We’ve been trained over the years, lifetimes, of having conversations that if someone doesn’t understand you, you then elaborate so that you can add more context, more information, to help them understand.

In the voice context, if you’re using a shopping application or a shopping voice user interface and it asks you a question like “Do you want to know more about the red t-shirts or the blue t-shirts?”

With voice, you might say “Both”. Right, the utterance starts out being narrow and short, but if the system doesn’t understand you and it says, “I’m sorry. I didn’t understand that. Do you want red or blue?” You over-elaborate again because you’ve been trained in conversation to add more information so that the other person can understand you.

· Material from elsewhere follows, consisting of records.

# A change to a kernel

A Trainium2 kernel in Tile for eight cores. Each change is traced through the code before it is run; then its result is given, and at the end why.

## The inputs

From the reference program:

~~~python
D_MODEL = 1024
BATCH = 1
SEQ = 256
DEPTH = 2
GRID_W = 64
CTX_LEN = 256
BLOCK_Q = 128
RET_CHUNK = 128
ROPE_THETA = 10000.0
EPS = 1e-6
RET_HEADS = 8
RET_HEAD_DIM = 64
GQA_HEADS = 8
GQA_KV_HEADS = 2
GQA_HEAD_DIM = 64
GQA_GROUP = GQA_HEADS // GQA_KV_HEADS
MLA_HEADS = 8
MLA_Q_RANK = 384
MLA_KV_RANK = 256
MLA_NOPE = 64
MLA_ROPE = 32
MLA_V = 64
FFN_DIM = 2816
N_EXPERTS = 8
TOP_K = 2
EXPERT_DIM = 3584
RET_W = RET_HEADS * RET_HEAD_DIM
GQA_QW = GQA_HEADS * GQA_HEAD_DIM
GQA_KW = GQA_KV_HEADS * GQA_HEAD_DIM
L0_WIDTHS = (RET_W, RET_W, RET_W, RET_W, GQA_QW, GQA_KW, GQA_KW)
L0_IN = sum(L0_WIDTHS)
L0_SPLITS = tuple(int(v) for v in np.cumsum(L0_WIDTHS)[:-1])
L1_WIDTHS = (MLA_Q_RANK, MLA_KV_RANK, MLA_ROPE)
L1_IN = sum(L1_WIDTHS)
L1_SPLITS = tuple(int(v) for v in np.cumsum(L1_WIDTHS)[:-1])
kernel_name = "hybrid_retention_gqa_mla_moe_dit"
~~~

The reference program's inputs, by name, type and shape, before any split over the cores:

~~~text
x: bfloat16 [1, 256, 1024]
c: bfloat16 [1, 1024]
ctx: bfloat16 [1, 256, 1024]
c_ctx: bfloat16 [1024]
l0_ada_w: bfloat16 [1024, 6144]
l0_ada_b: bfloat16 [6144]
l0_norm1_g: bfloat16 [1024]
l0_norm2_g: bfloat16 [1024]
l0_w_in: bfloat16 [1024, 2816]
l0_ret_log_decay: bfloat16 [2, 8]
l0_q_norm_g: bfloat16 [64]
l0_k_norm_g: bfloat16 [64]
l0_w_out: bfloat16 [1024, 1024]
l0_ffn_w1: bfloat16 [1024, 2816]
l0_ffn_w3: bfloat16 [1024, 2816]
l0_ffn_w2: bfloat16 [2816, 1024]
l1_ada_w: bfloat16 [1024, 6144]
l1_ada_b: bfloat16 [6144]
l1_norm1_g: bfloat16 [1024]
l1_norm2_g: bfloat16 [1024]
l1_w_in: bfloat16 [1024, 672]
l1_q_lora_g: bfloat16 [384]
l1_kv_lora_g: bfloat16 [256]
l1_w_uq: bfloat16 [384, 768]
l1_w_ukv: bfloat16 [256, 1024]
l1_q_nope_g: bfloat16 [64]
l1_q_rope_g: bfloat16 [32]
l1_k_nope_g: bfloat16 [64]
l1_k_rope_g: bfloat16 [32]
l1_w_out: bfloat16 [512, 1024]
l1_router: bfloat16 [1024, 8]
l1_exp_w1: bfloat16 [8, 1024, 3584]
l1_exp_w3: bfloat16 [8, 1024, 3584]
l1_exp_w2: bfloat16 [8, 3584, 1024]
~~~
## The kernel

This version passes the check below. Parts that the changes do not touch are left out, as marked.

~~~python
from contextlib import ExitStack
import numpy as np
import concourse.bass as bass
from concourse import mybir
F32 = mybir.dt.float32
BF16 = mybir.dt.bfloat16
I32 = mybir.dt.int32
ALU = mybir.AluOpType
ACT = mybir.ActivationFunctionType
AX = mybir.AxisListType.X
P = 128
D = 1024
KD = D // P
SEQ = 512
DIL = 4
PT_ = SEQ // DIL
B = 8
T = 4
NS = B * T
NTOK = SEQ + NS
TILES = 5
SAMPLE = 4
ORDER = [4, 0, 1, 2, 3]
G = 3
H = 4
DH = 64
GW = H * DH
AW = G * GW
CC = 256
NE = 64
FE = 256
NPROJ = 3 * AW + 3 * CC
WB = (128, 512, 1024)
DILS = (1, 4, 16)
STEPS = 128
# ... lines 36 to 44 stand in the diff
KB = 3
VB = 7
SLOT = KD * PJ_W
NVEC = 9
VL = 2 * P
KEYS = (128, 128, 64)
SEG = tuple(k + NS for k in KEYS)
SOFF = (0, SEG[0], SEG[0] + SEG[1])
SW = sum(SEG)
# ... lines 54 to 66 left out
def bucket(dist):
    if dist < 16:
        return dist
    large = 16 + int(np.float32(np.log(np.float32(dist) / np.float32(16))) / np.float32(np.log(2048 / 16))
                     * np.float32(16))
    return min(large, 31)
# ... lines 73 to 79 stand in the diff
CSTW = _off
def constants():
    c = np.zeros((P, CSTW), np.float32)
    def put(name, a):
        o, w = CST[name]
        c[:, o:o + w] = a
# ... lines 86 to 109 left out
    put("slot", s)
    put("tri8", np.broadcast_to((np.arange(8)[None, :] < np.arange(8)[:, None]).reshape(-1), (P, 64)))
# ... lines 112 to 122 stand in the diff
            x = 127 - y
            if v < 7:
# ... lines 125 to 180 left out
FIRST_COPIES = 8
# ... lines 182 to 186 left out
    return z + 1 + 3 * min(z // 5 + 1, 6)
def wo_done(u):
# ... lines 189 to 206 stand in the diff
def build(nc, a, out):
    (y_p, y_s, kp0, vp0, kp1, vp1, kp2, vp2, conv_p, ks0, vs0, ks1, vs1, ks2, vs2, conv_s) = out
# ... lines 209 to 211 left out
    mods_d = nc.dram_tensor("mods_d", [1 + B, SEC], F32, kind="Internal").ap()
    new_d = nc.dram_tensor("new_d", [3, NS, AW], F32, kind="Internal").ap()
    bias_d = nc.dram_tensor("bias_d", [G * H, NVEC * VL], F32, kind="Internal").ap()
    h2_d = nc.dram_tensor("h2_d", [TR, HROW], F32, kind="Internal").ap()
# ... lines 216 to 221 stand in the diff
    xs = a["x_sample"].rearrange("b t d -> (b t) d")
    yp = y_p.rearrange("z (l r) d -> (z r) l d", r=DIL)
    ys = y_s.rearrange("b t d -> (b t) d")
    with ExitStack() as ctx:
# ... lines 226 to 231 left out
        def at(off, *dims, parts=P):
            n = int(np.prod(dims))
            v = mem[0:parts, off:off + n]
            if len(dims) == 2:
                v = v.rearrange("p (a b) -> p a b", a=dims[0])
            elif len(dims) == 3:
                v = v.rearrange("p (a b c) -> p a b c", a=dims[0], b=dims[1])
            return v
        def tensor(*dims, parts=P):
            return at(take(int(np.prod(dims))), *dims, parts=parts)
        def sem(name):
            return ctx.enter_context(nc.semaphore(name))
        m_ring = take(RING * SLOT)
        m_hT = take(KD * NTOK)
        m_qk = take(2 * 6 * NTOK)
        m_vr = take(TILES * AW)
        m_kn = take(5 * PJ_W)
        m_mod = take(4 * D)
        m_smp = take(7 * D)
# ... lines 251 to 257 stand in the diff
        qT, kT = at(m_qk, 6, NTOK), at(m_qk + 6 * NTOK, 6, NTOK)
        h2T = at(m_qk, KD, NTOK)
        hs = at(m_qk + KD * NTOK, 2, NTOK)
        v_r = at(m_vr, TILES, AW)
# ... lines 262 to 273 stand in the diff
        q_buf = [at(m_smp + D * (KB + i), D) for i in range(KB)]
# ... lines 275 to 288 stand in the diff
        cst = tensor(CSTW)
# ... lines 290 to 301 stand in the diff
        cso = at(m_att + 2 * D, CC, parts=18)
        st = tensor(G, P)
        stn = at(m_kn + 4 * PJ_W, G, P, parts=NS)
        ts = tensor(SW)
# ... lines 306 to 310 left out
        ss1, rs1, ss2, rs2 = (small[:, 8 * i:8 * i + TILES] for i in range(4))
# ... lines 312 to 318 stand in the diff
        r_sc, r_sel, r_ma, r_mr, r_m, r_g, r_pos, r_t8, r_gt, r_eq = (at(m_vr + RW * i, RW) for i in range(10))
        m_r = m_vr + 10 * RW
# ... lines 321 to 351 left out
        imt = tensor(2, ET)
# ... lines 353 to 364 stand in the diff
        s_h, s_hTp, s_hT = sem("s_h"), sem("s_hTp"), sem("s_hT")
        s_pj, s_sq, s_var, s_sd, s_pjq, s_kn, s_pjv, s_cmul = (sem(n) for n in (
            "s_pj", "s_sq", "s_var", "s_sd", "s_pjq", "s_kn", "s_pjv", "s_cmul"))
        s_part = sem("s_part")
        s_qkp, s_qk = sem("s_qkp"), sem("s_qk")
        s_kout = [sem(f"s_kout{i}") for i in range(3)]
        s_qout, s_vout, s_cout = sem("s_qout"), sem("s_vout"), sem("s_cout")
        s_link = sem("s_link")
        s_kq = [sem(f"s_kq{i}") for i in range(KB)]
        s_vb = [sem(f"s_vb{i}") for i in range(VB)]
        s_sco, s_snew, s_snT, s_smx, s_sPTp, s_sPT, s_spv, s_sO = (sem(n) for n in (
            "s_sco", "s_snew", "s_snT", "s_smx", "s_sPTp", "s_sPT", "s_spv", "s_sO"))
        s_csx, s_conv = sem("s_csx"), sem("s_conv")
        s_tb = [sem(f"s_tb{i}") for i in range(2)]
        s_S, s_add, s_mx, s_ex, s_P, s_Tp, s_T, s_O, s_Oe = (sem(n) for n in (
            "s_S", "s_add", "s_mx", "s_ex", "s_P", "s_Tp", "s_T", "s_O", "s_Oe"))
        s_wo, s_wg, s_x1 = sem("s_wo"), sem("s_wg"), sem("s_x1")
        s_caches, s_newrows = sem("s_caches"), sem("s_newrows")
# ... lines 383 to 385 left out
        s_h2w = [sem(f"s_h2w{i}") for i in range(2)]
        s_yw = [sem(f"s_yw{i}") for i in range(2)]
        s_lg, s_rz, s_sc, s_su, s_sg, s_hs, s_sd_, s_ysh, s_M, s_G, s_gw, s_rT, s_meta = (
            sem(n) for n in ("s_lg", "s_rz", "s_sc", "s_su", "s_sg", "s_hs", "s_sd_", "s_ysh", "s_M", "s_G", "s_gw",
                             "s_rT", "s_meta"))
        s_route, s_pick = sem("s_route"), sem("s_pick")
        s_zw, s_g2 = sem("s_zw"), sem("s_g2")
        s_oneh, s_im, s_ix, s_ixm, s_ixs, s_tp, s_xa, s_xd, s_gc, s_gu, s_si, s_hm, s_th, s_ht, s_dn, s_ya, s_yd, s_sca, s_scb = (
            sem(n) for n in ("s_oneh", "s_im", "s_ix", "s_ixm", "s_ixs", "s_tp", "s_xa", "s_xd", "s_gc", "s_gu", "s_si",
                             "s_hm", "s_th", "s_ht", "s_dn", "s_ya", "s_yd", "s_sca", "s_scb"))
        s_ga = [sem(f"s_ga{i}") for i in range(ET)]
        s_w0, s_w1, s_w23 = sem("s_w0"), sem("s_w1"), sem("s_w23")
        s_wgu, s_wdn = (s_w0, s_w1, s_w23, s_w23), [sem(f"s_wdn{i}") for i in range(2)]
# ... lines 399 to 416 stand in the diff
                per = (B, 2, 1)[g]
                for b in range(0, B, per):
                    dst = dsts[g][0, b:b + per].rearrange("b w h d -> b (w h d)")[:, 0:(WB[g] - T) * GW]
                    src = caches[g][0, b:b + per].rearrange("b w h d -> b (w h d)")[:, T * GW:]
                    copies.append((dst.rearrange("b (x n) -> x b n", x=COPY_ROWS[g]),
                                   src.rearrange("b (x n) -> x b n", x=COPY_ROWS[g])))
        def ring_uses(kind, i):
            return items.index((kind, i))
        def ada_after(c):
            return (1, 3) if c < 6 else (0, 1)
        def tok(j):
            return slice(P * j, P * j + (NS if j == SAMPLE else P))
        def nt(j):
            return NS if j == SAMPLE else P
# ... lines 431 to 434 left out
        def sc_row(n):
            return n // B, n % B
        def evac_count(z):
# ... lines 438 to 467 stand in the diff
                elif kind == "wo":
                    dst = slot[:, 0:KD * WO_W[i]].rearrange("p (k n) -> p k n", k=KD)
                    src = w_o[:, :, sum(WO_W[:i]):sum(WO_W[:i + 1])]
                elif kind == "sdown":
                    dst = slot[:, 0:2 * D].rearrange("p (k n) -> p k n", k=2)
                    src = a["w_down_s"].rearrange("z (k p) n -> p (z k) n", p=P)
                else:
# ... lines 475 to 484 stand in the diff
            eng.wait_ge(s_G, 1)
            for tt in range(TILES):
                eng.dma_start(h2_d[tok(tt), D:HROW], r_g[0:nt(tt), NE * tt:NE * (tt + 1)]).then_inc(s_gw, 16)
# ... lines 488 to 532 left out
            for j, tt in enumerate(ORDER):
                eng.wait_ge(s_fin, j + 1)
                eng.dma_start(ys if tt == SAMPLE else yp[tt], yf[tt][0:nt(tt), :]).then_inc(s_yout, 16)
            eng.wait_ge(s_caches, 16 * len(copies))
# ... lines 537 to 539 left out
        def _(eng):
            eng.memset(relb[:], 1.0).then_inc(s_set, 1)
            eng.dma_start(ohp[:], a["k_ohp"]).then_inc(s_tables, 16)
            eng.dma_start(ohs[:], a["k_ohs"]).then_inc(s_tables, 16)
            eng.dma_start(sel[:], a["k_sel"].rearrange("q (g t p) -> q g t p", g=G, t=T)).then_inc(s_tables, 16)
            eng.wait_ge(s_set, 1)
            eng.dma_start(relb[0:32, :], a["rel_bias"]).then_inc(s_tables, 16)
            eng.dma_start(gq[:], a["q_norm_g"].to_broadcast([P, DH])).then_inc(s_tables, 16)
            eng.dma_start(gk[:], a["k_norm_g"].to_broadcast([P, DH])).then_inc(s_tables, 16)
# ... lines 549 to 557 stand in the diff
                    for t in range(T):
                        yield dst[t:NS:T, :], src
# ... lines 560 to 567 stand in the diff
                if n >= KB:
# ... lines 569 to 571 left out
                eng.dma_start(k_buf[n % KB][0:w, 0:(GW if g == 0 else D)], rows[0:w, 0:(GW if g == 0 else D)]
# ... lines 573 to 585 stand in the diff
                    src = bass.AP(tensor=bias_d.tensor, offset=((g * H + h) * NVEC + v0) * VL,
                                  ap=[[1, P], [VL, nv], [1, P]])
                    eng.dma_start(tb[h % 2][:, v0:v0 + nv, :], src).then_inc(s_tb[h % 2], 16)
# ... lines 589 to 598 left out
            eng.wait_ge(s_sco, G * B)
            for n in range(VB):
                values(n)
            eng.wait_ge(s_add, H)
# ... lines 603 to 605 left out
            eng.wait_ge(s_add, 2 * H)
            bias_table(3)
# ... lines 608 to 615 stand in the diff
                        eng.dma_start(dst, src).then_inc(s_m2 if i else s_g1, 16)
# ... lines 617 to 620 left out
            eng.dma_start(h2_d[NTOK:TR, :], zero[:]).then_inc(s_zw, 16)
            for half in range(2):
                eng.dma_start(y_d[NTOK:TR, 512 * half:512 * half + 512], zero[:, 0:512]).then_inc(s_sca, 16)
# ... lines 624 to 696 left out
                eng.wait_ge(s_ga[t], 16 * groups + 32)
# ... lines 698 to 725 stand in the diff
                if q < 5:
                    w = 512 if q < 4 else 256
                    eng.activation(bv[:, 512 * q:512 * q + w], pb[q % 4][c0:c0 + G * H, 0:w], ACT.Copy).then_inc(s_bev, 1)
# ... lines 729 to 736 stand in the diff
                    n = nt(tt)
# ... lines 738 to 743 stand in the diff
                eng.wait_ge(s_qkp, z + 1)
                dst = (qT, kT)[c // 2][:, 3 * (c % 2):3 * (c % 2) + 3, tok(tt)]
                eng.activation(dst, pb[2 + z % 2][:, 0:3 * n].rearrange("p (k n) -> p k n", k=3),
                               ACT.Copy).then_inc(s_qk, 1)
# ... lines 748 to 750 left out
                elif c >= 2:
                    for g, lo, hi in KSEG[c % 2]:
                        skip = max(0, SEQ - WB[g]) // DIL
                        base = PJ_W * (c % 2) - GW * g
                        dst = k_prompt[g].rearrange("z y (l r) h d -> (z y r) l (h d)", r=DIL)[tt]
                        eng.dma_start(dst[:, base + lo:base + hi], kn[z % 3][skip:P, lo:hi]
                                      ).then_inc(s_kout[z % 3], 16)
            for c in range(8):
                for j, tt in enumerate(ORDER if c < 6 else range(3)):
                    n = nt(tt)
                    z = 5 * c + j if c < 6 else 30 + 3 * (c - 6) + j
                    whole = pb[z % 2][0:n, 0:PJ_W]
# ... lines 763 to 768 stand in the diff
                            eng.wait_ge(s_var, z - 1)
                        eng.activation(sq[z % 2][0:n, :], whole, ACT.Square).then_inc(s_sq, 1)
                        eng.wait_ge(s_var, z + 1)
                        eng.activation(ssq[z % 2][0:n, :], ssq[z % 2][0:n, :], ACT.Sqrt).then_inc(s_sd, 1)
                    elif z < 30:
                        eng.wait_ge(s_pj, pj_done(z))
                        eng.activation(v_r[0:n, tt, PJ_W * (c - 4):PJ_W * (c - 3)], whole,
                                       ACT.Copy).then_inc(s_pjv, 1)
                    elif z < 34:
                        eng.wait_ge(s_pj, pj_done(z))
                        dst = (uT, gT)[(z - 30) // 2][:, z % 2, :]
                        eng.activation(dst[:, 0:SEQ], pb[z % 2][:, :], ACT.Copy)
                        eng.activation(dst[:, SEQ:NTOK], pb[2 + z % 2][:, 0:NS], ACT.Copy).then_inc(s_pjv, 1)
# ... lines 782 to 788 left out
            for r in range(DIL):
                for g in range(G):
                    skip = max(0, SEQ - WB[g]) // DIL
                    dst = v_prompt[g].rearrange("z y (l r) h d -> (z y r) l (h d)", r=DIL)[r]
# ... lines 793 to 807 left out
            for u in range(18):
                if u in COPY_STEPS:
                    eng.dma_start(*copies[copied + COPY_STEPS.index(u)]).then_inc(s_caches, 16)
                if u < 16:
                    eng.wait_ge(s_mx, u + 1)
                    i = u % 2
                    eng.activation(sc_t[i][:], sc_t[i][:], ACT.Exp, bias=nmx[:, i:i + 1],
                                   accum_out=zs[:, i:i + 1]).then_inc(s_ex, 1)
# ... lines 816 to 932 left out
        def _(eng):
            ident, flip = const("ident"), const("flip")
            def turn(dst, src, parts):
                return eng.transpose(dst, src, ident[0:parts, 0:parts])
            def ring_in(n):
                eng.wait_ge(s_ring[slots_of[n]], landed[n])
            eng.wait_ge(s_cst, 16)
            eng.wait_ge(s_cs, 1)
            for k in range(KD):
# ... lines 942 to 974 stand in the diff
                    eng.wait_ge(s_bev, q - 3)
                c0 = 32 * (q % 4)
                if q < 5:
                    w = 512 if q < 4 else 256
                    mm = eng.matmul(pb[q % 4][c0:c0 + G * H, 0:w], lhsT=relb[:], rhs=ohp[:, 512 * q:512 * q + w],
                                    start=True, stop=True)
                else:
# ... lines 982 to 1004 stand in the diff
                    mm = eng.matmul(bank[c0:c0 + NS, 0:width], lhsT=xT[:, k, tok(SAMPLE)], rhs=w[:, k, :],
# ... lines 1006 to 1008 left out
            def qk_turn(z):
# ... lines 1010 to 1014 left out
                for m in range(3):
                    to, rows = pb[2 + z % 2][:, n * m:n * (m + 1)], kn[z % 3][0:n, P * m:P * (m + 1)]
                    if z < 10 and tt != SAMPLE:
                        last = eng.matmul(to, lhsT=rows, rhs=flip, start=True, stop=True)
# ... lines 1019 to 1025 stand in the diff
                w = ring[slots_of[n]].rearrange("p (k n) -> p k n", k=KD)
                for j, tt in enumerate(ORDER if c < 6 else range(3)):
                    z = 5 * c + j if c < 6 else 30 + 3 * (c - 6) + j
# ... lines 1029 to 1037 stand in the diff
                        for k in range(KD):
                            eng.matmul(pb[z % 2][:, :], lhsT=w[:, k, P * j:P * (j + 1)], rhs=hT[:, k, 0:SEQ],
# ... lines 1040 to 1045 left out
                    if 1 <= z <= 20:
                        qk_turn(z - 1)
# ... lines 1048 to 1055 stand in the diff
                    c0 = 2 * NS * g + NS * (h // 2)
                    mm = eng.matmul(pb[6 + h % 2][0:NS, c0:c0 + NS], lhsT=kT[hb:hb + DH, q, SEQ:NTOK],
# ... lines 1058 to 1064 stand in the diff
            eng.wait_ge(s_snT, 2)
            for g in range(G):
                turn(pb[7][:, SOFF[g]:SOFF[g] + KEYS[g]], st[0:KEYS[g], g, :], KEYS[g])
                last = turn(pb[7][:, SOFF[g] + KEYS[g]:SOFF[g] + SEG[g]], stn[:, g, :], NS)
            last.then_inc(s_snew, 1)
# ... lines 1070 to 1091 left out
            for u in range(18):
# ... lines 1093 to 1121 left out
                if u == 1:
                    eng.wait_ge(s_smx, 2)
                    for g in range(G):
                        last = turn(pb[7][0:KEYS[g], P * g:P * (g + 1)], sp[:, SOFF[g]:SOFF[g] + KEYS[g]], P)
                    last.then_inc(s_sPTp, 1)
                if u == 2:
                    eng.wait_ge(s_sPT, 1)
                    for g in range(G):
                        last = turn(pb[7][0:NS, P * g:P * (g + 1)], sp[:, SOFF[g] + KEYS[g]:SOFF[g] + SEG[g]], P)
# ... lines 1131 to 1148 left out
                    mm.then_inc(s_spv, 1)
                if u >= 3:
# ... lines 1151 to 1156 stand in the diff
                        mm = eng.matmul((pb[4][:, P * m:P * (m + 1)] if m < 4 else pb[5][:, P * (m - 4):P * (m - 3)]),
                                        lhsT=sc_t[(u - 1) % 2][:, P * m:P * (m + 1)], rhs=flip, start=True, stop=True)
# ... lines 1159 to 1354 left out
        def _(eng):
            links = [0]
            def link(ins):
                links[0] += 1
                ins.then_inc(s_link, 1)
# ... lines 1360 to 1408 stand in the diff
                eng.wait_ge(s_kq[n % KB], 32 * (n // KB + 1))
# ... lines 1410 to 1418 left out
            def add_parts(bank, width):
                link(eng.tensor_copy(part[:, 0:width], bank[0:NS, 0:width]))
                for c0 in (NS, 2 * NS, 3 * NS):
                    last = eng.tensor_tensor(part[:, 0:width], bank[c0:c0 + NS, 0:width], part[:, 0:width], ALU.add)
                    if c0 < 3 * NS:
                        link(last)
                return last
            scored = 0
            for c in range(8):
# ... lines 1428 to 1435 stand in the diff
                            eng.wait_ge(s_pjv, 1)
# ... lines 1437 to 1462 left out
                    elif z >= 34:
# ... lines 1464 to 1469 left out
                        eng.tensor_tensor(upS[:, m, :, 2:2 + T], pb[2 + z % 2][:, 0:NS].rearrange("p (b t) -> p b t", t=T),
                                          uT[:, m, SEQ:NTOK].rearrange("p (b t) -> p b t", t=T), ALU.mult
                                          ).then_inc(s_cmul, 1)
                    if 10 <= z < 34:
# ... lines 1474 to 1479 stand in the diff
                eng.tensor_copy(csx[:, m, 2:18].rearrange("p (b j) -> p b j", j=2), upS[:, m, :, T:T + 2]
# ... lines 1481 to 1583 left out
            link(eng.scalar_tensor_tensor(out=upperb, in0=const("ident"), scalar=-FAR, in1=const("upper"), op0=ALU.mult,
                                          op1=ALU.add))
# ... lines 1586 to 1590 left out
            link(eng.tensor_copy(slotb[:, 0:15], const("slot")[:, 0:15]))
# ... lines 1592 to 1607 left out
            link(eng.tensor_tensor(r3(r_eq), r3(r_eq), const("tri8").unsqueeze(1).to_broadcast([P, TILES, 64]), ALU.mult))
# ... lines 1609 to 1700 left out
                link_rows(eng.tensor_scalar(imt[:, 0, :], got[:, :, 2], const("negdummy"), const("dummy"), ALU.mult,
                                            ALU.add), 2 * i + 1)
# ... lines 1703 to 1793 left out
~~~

And so instead of saying “both” again, you’ll say “I need both the red and the blue”, “I want to know more about both the red and the blue” and your utterance becomes longer.

And so that’s one of the real things to pay attention to when you’re designing voice user interfaces is:

1) be clear about the way that you phrase the question and anticipate those kind of nuanced responses
2) be prepared, when you do have to repair a conversation, that sometimes the utterances that you’ll get in response might be a little bit longer and contain a little bit more information.

Of course, it does work the other way around. Sometimes people will start with a long search phrase, then realise the system’s not quite functioning properly. It doesn’t understand them. And therefore they’ll refine something to be a little bit shorter, but it’s not always the case and sometimes it is the inverse.